Nature uses the constant input and transformation of energy to modulate the form and function of its chemical systems. For example, in natural tissues such as collagen, energy conversion is used to vary the elasticity and robustness of fibres for integration into different tissue types. Similarly, networks of fibronectin consume and transform chemical energy to create a reconfigurable mechanical support for cells and for signalling pathways within the extracellular space. Unlike these remarkable biological materials, man-made fibres do not typically exhibit complex and dynamic behaviours and instead require irreversible synthetic modifications to change their mechanical properties. To create life-like materials with hierarchical structures that can be varied on-demand, new chemical procedures are required.
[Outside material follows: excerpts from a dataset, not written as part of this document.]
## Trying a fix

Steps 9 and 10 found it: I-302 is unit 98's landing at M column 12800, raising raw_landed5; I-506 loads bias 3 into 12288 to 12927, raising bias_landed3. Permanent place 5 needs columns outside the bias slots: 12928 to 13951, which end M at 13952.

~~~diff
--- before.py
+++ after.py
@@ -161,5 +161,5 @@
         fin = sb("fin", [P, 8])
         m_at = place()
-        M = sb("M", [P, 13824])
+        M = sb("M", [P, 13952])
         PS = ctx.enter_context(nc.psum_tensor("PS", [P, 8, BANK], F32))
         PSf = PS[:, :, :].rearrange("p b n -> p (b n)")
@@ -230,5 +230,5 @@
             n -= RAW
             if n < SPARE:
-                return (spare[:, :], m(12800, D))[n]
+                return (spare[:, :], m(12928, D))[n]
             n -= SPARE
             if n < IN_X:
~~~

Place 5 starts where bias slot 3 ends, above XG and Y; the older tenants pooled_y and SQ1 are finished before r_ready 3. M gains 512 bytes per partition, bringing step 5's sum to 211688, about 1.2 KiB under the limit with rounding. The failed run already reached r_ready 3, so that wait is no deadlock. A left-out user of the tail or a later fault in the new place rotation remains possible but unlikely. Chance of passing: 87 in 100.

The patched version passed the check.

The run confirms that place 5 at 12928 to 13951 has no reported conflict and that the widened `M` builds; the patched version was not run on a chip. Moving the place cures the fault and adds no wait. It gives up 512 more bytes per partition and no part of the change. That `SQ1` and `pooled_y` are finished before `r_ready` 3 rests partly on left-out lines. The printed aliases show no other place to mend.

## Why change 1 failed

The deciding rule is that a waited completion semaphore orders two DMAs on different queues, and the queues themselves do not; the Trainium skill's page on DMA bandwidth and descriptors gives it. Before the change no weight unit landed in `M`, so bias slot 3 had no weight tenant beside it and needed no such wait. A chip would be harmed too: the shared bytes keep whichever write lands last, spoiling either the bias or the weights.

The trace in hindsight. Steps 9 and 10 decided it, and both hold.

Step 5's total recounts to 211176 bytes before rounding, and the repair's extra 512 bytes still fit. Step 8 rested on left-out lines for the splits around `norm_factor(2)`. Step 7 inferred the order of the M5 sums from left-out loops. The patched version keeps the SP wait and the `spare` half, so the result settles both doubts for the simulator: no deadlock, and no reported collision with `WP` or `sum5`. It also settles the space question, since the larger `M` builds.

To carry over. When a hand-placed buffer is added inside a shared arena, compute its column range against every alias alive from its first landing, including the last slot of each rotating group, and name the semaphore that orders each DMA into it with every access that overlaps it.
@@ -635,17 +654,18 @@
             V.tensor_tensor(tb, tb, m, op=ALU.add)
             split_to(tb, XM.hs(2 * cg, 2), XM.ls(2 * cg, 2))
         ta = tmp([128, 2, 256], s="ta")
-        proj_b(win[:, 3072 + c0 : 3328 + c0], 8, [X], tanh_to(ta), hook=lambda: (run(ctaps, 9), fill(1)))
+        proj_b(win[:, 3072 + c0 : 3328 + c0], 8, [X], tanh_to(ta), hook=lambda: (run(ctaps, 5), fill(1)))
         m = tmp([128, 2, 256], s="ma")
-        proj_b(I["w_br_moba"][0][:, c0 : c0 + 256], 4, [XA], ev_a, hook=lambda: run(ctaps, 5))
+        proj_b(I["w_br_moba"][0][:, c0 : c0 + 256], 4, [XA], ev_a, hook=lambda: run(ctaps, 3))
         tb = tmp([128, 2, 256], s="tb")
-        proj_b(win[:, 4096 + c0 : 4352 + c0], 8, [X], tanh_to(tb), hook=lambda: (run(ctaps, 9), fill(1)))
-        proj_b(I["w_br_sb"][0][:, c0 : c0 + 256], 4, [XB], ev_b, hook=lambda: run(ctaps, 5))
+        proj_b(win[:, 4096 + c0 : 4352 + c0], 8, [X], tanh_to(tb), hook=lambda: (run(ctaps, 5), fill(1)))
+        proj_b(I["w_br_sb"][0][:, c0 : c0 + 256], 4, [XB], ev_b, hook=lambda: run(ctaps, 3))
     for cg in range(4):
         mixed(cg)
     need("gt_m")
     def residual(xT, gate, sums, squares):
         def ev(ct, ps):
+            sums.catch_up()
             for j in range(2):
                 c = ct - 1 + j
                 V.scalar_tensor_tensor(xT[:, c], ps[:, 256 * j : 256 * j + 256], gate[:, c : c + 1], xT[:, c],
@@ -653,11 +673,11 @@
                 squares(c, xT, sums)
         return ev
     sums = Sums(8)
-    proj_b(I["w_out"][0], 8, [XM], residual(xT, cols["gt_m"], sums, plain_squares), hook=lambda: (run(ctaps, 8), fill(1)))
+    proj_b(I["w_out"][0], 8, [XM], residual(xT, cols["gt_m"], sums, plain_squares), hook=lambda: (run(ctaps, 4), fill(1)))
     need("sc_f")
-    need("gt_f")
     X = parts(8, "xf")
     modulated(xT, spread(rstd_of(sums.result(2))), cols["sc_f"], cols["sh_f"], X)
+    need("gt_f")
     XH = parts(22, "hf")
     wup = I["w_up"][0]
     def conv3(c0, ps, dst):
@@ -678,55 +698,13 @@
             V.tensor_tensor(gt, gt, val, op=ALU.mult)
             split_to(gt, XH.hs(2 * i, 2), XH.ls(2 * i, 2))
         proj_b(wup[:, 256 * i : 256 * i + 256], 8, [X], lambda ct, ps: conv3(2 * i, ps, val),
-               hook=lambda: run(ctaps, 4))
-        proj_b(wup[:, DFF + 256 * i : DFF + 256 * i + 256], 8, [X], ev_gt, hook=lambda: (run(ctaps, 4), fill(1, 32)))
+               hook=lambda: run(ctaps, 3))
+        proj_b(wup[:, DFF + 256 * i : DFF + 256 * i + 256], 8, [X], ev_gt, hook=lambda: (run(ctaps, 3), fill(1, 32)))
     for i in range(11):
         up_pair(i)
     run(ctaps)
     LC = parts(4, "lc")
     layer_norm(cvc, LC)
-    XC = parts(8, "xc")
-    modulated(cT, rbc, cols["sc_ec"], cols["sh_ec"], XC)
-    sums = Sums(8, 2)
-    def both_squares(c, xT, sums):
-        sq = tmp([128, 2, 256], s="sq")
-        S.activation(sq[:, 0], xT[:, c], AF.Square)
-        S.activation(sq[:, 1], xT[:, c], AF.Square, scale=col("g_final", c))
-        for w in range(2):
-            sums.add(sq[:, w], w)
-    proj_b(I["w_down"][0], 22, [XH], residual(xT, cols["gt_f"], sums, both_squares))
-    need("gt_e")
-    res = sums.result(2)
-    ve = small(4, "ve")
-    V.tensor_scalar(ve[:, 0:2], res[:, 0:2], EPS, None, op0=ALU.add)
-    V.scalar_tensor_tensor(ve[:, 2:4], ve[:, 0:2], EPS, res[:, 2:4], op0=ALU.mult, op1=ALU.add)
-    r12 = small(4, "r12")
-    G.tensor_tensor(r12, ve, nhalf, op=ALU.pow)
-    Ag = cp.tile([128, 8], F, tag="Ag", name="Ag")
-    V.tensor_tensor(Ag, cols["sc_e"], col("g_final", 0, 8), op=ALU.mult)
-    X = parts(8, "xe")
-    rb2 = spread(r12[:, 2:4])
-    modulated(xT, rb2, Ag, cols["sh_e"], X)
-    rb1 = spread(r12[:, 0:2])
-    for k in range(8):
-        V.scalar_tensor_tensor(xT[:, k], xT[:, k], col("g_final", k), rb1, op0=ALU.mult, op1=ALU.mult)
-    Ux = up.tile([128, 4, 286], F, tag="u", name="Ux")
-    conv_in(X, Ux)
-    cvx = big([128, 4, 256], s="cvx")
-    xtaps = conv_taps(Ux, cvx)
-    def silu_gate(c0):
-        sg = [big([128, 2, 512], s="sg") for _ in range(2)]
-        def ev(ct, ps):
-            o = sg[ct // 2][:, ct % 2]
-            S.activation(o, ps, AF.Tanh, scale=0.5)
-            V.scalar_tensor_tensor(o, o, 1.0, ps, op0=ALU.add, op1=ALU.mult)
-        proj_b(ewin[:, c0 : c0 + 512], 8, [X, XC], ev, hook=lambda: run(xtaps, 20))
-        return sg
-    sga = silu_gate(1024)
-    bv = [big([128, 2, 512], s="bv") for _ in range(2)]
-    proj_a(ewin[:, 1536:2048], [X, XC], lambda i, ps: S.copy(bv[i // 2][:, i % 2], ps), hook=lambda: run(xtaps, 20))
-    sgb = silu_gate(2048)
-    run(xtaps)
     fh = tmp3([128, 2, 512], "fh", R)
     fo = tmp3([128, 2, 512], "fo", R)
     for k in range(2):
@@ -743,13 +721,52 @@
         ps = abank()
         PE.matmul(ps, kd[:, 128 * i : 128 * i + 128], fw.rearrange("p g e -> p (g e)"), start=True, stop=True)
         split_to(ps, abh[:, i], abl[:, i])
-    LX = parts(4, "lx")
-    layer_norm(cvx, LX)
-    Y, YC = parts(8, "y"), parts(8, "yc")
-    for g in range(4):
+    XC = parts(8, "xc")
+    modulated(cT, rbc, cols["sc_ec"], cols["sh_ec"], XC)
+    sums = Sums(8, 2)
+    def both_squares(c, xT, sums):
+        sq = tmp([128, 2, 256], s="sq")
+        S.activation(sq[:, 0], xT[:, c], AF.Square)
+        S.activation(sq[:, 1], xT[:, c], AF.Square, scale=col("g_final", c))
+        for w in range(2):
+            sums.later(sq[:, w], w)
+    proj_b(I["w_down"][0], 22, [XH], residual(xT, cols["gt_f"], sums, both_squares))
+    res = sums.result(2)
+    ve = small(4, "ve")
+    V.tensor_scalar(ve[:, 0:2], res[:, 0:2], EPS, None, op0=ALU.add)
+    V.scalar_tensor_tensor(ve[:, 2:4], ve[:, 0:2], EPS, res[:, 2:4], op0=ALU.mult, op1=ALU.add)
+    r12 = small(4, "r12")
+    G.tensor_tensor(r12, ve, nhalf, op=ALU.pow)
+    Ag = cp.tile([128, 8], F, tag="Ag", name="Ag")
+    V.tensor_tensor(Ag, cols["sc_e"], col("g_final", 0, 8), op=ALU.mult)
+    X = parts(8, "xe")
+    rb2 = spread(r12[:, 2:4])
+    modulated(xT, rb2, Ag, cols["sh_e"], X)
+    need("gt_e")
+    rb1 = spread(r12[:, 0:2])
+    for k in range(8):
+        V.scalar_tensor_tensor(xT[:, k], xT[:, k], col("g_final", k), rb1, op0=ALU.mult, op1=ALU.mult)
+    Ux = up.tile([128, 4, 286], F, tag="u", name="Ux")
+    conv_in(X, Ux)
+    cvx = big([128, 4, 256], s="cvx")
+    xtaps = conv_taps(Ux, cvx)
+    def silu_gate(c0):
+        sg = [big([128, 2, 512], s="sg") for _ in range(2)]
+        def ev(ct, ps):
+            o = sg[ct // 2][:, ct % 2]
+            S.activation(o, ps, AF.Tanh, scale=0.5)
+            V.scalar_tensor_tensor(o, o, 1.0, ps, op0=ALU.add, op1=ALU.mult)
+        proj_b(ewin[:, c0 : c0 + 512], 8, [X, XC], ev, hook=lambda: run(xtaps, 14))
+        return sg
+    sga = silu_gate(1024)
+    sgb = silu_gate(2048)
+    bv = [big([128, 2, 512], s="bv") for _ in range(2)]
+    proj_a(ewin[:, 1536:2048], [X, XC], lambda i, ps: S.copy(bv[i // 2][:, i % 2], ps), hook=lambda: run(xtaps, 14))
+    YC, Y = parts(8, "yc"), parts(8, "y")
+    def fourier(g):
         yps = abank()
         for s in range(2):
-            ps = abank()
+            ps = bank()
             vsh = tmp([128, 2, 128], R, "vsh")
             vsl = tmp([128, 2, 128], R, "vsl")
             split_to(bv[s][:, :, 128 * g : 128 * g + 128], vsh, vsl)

Due to its predictable assembly and molecular recognition properties, DNA is an attractive construction material for generating new fibrous architectures. DNA is also inherently dynamic due to the non-covalent interactions that govern its self-assembly into higher order structures, making it an ideal candidate to produce biocompatible materials with tuneable properties. The very chemical interactions holding a double helix of DNA together – hydrogen bonding and pi-pi interactions – can be reprogrammed to recognise unnatural nucleotide analogues. The resulting structures, taking inspiration from Watson-Crick base pairing, can produce new libraries of architectures for non-covalent material construction.

Our group recently showed that DNA can be paired with a commercially available small molecule – cyanuric acid – to produce one-dimensional supramolecular polymers. When mixed at room temperature, cyanuric acid (whose structure closely matches that of the natural nucleotide thymine) “base pairs” with poly(adenine) DNA strands to form triple helices that polymerise into micron-length fibres that interconnect and grow to form tangled, interwoven networks. This process is uncontrolled, resulting in structural defects throughout the material and limiting the applicability of these fibres in tissue engineering applications.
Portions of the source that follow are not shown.